What is left out of the book is equally informative. Nowhere does Hersey state specifically what he thought of that day or its aftermath. Nowhere does he discuss nuclear disarmament. (Although he does mention escalating landmarks in the arms race.) Nowhere will the reader find Hersey's stated reactions to the narratives of the survivors, other than an occasional ironic comment. Nowhere does he question or agree with the decision to drop the bomb. Instead, he allows readers to draw their own conclusions from the facts as he perceives them through his understanding of the stories of "the lucky ones."

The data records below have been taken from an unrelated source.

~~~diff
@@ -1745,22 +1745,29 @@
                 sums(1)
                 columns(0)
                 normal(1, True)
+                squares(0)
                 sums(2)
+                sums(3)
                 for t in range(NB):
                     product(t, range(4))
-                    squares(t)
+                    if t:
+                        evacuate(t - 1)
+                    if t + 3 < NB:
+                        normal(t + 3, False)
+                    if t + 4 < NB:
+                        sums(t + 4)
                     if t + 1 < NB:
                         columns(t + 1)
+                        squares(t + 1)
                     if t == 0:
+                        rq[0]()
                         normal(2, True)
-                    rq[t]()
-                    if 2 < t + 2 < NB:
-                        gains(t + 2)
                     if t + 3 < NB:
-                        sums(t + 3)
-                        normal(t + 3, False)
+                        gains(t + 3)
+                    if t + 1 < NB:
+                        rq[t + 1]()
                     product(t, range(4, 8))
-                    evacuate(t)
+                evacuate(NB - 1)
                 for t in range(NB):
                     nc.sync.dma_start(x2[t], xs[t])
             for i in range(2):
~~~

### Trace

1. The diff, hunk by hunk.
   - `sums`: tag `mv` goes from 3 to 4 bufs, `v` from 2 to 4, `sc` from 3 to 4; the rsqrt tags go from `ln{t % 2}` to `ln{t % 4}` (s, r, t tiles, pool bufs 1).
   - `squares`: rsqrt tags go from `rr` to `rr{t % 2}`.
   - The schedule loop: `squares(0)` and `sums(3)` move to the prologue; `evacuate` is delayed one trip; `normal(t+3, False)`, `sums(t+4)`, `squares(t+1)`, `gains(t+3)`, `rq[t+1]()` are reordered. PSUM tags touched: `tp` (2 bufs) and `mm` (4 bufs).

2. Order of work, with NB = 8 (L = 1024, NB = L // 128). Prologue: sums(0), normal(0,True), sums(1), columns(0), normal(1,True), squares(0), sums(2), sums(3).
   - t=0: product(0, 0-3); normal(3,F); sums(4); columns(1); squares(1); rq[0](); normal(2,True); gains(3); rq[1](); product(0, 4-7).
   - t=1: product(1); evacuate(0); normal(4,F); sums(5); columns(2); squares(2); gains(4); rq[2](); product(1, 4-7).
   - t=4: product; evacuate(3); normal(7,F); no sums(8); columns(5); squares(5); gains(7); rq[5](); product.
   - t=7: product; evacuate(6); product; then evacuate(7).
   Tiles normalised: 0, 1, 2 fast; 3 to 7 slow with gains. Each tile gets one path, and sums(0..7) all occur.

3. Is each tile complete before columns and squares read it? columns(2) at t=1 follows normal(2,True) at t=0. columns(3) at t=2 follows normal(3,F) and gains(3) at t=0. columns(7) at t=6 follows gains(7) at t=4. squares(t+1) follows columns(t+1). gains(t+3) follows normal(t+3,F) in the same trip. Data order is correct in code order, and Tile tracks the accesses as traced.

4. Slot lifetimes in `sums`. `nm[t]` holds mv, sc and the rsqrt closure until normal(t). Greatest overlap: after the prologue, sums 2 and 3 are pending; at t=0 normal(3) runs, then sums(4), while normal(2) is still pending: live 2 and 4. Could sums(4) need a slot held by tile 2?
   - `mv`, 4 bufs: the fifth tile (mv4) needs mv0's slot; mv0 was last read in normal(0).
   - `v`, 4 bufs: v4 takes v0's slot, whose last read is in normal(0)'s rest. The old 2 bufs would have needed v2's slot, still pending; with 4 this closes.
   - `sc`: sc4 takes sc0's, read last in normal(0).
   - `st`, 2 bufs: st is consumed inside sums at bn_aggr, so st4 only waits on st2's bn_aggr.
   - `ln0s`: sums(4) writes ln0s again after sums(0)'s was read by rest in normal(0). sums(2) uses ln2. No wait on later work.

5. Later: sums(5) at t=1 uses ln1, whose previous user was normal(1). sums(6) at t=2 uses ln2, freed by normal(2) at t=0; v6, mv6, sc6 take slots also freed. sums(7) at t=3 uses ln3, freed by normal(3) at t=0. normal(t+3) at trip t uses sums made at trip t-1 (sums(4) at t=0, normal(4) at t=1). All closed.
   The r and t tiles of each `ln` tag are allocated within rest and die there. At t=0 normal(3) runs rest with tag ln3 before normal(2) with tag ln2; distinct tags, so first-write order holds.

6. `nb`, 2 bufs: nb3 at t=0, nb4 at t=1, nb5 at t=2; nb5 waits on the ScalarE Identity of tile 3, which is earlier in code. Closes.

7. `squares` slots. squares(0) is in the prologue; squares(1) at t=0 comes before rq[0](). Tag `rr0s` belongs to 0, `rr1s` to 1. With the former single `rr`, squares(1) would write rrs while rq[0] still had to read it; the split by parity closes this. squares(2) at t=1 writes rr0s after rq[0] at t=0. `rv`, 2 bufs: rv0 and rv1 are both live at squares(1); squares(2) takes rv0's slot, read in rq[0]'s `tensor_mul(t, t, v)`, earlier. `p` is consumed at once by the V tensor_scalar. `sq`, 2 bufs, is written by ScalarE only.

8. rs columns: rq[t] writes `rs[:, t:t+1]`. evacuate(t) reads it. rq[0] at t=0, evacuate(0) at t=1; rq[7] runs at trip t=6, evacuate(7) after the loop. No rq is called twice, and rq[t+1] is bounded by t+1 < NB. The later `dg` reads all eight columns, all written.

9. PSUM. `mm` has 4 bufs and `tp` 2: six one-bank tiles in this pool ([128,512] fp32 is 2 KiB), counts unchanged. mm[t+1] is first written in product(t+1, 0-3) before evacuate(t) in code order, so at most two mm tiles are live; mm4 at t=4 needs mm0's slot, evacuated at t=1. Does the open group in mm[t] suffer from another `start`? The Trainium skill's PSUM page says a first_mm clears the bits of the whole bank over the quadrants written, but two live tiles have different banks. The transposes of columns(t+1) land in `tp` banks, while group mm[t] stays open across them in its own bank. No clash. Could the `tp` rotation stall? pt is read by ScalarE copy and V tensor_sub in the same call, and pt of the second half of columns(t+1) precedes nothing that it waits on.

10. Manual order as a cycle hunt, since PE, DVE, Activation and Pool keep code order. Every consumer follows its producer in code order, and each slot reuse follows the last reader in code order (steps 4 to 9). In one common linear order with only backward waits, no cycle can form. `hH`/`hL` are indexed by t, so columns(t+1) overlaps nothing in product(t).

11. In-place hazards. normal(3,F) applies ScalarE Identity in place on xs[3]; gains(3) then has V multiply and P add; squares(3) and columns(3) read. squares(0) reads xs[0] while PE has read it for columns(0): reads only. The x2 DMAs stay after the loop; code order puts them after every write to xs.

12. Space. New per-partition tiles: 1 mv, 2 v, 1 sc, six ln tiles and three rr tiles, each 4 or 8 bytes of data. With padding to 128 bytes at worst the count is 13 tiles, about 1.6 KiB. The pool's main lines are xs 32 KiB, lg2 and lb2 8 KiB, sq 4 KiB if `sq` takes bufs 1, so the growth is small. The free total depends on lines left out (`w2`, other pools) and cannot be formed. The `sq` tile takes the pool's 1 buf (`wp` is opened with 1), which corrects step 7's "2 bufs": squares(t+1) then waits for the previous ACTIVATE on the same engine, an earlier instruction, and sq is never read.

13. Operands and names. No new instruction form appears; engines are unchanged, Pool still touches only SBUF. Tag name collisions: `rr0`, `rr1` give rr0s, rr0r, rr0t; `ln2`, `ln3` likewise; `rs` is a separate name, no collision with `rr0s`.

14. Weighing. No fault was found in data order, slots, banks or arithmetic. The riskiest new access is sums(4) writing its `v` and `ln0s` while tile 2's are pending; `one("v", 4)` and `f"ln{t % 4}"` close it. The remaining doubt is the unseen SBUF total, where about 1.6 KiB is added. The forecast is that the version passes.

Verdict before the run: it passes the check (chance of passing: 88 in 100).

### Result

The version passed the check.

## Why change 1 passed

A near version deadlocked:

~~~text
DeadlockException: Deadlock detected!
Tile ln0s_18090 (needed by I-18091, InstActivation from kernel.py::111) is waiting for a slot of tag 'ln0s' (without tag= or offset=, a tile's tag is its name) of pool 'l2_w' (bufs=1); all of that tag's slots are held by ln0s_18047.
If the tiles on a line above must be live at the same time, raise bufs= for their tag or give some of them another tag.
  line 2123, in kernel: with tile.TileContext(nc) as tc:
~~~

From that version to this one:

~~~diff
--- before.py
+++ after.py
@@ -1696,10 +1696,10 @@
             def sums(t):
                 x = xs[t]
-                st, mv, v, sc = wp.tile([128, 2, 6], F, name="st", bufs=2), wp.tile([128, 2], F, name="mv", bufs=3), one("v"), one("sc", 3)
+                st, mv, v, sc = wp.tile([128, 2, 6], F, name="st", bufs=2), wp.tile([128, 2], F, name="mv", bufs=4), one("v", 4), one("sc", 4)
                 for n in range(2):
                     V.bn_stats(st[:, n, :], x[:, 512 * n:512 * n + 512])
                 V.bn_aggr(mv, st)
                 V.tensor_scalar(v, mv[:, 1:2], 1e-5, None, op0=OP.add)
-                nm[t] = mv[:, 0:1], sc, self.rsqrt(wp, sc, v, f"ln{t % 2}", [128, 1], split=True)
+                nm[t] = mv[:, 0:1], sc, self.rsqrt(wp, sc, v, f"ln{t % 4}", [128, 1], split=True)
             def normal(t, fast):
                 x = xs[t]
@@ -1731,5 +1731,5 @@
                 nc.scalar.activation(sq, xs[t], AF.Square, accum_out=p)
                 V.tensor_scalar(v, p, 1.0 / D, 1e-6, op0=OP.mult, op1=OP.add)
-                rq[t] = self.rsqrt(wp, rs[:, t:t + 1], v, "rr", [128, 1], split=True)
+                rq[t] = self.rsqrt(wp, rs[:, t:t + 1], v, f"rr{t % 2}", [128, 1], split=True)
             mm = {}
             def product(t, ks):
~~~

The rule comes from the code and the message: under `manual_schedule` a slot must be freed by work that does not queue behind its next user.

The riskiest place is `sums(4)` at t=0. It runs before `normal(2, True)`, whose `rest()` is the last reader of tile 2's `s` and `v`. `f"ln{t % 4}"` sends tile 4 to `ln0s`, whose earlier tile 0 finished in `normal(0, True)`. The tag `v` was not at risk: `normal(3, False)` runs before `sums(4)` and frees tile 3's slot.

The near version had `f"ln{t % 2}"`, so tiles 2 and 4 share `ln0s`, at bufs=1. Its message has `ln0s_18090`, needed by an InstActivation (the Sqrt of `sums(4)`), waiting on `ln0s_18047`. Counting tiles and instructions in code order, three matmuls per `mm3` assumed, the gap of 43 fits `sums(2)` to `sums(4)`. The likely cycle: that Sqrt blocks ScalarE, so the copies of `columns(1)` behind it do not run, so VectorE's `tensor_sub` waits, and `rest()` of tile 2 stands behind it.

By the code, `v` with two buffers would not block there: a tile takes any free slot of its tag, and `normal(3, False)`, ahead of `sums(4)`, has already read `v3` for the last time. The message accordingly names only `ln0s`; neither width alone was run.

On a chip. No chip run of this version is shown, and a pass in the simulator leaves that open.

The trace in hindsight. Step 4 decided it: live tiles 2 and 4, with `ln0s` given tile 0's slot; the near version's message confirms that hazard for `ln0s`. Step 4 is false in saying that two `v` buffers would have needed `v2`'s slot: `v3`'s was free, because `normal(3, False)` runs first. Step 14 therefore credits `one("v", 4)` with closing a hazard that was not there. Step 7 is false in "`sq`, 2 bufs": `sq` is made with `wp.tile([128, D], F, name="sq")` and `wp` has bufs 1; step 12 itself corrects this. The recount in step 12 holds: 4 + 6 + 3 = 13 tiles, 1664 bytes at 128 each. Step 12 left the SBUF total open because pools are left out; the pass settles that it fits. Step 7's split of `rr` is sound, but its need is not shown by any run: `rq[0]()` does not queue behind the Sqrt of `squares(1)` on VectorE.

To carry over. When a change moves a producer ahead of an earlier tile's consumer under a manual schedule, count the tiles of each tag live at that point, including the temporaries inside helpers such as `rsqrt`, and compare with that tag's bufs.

In examining Hersey's life and career, the reader can clearly see that his writing over 50 years spanned the gamut of social issues, including education, individual rights, censorship, racism, the Holocaust, and the restlessness and polarized factions of the 1960s. Throughout his career, he felt a responsibility to speak out both in the world of the journalist and in the world of the private citizen. In effect, Hiroshima is the best of both worlds: the factual, journalistic style of the gifted reporter and the responsibility of the citizen to break the silence.

Most importantly, long after John Hersey's death, generations of readers who were never there in 1945 are able to understand the effect of the first atomic bomb on the people who survived its detonation. The human mind cannot fathom the split-second deaths of 100,000 people, but it can understand the enormity of the event by witnessing the lives of six people who survived it. In the fictional A Bell for Adano, Hersey used an ordinary man of Italian heritage for the hero of his story. Major Victor Joppolo is a man of the people who tries to teach democracy to the villagers he is serving; the reader's sympathy is with him. Throughout many of Hersey's books, he championed the ordinary person, whether a fighting soldier or a young American engineer in China. What better person than someone with whom the reader can identify to explain the enormity of an event as devastating as the deployment of the first atomic bomb?

John Hersey's journalism, his understated viewpoint, and his deep concern for speaking out responsibly all come together in Hiroshima. The world responded and continues to respond to his ability to state simply and clearly the stories of six ordinary people who became extraordinary on a day they never could have envisioned in their lives' plans. Hiroshima is eloquent and timeless — it speaks with conviction and evokes the compassion and understanding of all ages and races.